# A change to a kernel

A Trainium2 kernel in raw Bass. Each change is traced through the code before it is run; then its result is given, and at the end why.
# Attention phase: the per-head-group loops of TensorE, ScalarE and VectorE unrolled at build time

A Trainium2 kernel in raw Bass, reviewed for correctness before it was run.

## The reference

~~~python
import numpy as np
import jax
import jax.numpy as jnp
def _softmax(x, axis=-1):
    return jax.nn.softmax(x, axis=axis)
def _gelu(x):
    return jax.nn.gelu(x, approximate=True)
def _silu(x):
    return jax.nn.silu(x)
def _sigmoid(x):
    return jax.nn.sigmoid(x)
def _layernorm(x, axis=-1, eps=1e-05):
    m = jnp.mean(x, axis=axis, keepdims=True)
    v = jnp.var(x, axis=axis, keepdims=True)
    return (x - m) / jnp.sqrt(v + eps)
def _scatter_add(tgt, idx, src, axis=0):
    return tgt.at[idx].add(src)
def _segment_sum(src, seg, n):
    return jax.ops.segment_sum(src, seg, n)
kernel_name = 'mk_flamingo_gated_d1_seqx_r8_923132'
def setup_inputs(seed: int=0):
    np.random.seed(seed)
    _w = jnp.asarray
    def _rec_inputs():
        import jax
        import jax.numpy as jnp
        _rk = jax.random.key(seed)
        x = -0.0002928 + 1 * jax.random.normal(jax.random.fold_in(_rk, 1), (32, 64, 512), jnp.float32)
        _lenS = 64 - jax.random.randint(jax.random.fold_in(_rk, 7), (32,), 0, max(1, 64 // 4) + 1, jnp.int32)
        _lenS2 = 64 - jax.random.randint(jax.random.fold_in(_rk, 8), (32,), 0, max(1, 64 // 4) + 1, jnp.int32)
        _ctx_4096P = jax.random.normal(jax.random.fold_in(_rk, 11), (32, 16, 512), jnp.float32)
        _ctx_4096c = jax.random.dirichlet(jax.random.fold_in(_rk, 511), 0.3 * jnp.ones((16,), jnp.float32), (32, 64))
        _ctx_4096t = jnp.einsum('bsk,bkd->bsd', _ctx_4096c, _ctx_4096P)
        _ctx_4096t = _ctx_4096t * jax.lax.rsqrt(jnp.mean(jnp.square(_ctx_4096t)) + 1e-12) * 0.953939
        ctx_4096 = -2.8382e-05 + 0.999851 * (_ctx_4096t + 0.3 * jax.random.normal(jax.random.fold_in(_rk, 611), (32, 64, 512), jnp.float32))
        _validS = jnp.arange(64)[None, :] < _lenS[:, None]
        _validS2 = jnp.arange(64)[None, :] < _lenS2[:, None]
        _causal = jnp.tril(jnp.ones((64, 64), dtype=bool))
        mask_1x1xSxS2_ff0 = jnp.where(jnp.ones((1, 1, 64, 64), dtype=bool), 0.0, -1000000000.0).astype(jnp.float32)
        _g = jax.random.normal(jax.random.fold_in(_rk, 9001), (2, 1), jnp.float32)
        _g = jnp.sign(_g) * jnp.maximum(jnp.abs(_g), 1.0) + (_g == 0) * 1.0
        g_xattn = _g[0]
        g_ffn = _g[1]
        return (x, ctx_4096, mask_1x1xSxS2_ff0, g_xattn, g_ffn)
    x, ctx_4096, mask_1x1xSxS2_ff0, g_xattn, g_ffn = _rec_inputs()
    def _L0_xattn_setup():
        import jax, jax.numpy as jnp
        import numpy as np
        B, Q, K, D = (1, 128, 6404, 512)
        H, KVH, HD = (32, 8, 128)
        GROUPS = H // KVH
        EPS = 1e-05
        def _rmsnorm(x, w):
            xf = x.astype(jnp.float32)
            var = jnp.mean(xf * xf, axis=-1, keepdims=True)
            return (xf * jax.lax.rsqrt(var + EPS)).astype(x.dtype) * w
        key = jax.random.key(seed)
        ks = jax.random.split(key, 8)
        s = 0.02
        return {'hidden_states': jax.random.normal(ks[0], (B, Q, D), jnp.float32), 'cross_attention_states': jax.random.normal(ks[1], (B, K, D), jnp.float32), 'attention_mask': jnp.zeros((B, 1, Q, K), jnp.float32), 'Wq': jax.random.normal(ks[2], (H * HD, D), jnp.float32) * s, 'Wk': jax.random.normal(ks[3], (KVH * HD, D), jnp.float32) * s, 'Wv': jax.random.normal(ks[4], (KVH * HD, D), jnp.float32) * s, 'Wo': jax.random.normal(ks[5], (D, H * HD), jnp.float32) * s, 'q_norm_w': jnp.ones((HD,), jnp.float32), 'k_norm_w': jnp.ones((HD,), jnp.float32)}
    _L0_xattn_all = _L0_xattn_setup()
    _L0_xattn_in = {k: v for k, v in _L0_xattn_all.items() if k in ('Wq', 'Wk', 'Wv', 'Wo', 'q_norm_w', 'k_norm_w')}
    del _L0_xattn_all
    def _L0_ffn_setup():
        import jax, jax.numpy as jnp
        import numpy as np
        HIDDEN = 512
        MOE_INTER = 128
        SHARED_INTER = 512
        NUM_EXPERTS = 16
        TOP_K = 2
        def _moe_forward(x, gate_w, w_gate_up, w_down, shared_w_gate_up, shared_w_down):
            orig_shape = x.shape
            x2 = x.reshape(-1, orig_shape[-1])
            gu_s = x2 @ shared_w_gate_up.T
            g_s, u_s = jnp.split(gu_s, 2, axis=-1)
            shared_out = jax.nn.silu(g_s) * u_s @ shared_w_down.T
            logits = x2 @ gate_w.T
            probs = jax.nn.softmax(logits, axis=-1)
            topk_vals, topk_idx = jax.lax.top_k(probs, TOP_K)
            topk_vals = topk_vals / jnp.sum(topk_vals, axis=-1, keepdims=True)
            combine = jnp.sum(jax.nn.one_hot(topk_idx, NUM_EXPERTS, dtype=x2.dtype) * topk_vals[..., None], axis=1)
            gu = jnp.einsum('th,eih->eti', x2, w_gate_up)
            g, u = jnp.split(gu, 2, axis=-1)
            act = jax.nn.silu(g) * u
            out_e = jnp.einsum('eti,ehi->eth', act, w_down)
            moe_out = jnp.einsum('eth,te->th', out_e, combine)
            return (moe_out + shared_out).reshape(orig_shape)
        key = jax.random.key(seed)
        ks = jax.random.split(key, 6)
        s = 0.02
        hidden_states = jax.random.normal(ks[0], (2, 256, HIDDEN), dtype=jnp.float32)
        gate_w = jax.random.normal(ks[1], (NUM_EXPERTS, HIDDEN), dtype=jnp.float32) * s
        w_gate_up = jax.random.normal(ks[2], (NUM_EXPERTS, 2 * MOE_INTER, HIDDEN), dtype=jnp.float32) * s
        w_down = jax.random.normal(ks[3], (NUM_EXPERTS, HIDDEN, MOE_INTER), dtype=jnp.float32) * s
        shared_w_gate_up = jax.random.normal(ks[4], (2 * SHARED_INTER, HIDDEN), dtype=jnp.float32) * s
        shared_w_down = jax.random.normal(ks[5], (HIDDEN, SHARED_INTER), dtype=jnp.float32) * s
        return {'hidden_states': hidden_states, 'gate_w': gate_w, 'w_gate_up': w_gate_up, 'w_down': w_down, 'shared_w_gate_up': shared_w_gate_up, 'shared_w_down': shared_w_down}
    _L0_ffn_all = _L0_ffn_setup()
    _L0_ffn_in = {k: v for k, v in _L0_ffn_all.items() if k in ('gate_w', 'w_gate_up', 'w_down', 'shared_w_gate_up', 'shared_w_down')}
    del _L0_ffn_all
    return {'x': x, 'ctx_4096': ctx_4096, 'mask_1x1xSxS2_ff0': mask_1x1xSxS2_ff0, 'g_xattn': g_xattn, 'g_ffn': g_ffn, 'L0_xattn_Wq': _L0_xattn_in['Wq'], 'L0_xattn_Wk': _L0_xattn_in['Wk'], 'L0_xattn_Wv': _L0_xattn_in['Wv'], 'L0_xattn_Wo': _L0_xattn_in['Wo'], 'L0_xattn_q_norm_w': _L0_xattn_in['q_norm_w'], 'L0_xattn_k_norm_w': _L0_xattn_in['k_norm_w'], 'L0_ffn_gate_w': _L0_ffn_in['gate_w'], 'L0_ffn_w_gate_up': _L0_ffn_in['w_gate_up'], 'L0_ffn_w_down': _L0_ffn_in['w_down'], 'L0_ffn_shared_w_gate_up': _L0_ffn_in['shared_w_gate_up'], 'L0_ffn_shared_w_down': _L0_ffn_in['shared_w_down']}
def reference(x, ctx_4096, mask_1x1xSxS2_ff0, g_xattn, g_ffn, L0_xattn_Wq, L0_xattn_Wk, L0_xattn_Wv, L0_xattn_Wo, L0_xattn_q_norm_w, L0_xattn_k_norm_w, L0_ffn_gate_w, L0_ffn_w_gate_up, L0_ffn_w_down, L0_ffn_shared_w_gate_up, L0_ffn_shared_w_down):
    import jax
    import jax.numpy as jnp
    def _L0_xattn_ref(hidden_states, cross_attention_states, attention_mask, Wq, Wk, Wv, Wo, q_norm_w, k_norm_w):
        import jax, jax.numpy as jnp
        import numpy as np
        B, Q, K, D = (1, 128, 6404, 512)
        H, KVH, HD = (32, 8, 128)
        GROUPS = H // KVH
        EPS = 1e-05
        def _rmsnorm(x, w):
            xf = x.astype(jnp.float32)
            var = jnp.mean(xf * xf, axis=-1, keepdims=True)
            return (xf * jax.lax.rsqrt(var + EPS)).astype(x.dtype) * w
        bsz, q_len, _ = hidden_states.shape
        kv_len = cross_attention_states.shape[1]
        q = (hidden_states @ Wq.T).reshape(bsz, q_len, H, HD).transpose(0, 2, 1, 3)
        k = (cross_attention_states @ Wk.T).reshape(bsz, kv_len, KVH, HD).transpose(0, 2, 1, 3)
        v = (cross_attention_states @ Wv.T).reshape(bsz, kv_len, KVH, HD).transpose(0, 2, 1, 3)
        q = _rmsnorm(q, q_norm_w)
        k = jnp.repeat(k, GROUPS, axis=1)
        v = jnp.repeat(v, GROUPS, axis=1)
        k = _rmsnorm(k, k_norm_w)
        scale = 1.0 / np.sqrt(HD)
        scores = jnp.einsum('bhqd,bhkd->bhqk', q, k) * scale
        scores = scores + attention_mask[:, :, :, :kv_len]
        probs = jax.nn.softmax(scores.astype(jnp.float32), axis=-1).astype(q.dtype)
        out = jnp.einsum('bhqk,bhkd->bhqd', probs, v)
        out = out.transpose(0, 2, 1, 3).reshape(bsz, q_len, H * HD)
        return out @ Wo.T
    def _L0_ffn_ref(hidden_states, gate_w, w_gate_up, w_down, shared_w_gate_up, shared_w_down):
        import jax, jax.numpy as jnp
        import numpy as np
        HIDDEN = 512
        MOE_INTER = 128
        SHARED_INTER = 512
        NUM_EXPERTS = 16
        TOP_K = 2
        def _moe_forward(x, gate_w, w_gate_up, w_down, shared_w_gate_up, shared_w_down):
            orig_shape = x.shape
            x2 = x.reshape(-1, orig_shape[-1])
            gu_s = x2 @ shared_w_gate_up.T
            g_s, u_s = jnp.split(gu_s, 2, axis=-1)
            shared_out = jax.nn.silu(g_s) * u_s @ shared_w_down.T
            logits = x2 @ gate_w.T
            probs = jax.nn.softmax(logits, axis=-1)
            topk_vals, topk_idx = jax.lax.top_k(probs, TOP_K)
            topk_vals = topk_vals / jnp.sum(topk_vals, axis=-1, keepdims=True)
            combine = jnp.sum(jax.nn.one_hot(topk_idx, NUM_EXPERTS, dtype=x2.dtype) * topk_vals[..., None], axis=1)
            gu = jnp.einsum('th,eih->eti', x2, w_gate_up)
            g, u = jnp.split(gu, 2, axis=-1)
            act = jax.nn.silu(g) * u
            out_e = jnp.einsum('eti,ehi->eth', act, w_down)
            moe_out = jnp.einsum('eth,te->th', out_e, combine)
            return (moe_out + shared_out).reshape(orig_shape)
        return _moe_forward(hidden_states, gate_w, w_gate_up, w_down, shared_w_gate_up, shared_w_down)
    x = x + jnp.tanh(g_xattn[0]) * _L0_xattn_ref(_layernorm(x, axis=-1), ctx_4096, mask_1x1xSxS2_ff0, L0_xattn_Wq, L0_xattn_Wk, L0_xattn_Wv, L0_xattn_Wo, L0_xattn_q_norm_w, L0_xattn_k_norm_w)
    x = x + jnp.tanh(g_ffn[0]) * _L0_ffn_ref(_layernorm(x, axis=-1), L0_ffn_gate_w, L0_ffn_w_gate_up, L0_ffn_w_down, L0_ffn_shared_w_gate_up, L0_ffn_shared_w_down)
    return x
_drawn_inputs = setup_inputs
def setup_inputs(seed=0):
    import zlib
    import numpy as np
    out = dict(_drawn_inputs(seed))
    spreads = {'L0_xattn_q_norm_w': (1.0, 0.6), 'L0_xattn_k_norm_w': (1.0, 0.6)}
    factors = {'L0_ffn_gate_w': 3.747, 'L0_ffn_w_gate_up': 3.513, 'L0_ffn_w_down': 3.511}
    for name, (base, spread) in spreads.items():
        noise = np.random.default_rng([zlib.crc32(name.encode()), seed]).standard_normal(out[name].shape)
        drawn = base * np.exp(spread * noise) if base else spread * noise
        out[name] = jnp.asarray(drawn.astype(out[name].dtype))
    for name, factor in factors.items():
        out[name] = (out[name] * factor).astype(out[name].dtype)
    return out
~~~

☆ ☆ ☆ ☆ ☆

**Work required**
Copy each line of the data that includes the word "transpose".

**Result**
        q = (hidden_states @ Wq.T).reshape(bsz, q_len, H, HD).transpose(0, 2, 1, 3)
        k = (cross_attention_states @ Wk.T).reshape(bsz, kv_len, KVH, HD).transpose(0, 2, 1, 3)
        v = (cross_attention_states @ Wv.T).reshape(bsz, kv_len, KVH, HD).transpose(0, 2, 1, 3)
        out = out.transpose(0, 2, 1, 3).reshape(bsz, q_len, H * HD)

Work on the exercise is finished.